Copy out each line in the material below that has the word "them".

● ● ●

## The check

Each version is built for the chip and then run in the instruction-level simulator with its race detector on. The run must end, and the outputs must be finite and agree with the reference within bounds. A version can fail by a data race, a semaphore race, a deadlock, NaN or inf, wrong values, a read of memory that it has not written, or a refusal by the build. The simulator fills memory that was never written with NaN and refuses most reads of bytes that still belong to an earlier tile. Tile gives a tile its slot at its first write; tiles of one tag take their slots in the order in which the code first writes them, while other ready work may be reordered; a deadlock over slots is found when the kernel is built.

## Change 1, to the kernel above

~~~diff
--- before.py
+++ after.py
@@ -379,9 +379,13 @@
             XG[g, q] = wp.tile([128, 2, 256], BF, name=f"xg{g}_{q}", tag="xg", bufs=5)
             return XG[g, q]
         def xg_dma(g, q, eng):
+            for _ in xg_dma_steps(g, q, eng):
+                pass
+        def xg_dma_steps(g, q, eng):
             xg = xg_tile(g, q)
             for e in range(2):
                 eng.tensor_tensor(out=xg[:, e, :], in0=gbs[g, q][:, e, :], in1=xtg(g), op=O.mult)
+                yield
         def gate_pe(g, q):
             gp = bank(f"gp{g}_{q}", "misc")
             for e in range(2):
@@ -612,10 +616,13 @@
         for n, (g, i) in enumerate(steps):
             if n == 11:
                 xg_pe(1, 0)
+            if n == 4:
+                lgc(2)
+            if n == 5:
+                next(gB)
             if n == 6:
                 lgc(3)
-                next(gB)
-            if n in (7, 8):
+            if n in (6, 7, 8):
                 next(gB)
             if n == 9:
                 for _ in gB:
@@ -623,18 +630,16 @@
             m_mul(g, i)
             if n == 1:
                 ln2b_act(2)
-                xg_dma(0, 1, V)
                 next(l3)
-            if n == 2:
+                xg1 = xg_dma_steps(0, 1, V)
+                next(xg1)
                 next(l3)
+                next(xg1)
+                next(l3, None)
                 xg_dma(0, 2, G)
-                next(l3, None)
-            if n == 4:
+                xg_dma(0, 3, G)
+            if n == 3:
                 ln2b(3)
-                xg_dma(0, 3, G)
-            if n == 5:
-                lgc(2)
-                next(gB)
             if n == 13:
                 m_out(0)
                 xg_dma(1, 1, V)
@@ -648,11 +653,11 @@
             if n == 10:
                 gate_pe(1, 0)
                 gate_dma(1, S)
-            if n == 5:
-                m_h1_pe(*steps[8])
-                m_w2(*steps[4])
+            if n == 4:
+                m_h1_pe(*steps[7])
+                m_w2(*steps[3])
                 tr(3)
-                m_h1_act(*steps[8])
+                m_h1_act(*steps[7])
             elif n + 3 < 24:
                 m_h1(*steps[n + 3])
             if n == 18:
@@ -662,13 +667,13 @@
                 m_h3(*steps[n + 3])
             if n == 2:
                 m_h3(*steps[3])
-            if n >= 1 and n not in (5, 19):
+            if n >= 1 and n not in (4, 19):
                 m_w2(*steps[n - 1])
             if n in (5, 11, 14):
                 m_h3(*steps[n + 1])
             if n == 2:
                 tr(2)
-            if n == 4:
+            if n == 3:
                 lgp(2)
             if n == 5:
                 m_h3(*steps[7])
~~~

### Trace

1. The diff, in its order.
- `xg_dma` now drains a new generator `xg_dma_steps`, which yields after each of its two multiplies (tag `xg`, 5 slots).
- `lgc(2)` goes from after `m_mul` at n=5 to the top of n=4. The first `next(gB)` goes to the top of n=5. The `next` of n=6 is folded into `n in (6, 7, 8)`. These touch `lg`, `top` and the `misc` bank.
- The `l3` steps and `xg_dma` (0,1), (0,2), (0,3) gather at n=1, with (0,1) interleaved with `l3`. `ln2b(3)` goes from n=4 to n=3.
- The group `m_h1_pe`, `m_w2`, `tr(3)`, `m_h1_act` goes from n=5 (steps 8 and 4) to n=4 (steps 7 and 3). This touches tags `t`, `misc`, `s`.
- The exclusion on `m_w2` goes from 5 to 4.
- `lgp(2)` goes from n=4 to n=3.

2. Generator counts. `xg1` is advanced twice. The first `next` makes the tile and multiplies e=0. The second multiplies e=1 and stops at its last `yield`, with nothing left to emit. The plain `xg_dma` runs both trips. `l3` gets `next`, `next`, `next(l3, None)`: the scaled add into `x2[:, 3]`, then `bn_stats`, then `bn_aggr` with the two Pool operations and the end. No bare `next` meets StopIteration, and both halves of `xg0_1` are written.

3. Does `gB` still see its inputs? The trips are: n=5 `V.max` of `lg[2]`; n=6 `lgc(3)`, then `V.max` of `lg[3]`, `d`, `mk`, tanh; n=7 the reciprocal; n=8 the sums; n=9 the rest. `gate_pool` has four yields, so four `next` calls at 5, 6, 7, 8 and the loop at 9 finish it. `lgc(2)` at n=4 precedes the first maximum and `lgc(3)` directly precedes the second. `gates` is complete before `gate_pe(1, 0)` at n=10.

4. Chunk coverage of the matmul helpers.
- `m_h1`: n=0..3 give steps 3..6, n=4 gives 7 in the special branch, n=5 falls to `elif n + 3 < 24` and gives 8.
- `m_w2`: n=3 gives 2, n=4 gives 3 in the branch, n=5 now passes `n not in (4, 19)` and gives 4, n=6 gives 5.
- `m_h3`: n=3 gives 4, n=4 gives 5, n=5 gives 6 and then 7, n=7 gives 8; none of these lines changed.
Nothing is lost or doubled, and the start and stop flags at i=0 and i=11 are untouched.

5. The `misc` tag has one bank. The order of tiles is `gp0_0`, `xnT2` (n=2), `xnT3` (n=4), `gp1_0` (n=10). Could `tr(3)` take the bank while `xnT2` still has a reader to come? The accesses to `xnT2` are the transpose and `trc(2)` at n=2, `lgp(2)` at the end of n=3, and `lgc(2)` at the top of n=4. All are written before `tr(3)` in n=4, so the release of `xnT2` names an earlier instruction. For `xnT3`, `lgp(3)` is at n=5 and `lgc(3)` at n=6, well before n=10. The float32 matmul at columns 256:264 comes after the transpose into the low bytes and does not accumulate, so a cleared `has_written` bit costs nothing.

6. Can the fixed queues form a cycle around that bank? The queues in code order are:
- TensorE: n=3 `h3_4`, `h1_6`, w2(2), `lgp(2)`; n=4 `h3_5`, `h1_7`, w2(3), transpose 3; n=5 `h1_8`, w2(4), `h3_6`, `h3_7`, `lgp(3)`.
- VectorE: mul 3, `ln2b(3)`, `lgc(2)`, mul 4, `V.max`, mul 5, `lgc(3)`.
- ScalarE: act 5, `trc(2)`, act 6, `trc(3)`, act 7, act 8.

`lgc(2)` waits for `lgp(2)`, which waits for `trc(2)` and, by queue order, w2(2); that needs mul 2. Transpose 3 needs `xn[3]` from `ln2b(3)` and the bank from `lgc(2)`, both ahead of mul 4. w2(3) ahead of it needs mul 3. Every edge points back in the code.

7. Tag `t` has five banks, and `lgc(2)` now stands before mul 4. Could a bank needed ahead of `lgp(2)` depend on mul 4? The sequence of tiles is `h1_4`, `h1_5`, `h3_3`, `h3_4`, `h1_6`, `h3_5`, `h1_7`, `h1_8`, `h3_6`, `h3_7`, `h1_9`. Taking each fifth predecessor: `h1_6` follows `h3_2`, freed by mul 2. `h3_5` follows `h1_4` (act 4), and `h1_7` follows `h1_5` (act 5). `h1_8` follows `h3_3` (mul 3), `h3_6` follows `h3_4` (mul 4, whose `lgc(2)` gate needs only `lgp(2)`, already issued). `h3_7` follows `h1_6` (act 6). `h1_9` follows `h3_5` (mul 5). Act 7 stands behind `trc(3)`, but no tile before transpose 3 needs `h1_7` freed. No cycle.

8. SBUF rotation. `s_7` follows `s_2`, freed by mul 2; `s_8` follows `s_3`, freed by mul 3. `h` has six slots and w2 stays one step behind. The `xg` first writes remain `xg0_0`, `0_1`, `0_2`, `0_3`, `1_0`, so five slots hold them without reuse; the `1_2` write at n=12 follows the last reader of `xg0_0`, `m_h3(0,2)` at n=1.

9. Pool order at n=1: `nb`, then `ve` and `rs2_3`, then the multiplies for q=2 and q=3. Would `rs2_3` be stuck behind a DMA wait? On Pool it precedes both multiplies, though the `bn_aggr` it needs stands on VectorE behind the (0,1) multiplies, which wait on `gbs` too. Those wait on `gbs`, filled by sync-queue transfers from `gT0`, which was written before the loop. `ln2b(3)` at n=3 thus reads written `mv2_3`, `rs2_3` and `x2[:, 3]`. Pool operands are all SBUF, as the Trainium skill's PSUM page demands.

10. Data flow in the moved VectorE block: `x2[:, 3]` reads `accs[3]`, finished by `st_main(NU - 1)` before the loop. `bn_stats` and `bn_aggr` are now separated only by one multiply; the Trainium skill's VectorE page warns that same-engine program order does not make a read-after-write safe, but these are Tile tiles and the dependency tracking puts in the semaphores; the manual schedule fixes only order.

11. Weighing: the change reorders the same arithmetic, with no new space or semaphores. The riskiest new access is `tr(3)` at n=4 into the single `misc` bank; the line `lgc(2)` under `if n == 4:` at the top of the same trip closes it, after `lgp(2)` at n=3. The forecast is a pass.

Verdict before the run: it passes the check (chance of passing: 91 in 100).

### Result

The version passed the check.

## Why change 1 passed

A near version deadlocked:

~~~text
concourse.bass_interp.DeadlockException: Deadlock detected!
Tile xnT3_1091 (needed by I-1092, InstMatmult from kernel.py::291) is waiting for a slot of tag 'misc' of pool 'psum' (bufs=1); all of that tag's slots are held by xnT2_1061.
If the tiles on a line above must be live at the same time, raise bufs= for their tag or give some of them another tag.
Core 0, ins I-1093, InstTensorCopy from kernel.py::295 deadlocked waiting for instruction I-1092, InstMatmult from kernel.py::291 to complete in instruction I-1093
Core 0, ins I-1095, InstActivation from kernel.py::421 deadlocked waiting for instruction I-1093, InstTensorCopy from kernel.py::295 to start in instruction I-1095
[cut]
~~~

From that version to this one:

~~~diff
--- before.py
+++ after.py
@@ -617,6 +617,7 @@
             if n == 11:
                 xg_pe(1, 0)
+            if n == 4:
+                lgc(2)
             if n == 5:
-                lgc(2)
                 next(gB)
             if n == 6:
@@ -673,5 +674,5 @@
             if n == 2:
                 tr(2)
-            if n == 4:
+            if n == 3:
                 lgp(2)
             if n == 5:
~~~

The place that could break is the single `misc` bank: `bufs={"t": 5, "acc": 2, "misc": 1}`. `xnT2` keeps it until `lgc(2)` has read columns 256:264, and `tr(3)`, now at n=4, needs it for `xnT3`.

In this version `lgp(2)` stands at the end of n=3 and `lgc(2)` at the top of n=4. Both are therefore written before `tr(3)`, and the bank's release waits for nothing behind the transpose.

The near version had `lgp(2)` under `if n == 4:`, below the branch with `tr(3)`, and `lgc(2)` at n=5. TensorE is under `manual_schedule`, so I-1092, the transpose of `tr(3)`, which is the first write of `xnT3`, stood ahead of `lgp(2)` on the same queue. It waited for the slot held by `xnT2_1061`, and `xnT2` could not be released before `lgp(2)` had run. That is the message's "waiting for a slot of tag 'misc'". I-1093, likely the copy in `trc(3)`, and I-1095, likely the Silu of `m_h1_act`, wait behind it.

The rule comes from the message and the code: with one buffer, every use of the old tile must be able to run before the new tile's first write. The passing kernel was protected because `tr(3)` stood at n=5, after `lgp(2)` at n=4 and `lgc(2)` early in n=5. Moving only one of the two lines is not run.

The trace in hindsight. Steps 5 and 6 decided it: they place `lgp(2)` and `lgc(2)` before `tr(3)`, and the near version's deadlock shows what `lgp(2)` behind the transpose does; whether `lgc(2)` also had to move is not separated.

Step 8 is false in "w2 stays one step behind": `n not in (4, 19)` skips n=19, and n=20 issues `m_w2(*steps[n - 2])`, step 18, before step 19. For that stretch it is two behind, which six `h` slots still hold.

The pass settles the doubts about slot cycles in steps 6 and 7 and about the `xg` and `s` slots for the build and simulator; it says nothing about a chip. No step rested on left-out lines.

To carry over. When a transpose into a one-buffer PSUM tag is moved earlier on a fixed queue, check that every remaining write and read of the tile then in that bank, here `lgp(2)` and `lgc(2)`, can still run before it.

● ● ●

▶ _Worked solution_:
Each version is built for the chip and then run in the instruction-level simulator with its race detector on. The run must end, and the outputs must be finite and agree with the reference within bounds. A version can fail by a data race, a semaphore race, a deadlock, NaN or inf, wrong values, a read of memory that it has not written, or a refusal by the build. The simulator fills memory that was never written with NaN and refuses most reads of bytes that still belong to an earlier tile. Tile gives a tile its slot at its first write; tiles of one tag take their slots in the order in which the code first writes them, while other ready work may be reordered; a deadlock over slots is found when the kernel is built.
8. SBUF rotation. `s_7` follows `s_2`, freed by mul 2; `s_8` follows `s_3`, freed by mul 3. `h` has six slots and w2 stays one step behind. The `xg` first writes remain `xg0_0`, `0_1`, `0_2`, `0_3`, `1_0`, so five slots hold them without reuse; the `1_2` write at n=12 follows the last reader of `xg0_0`, `m_h3(0,2)` at n=1.
If the tiles on a line above must be live at the same time, raise bufs= for their tag or give some of them another tag.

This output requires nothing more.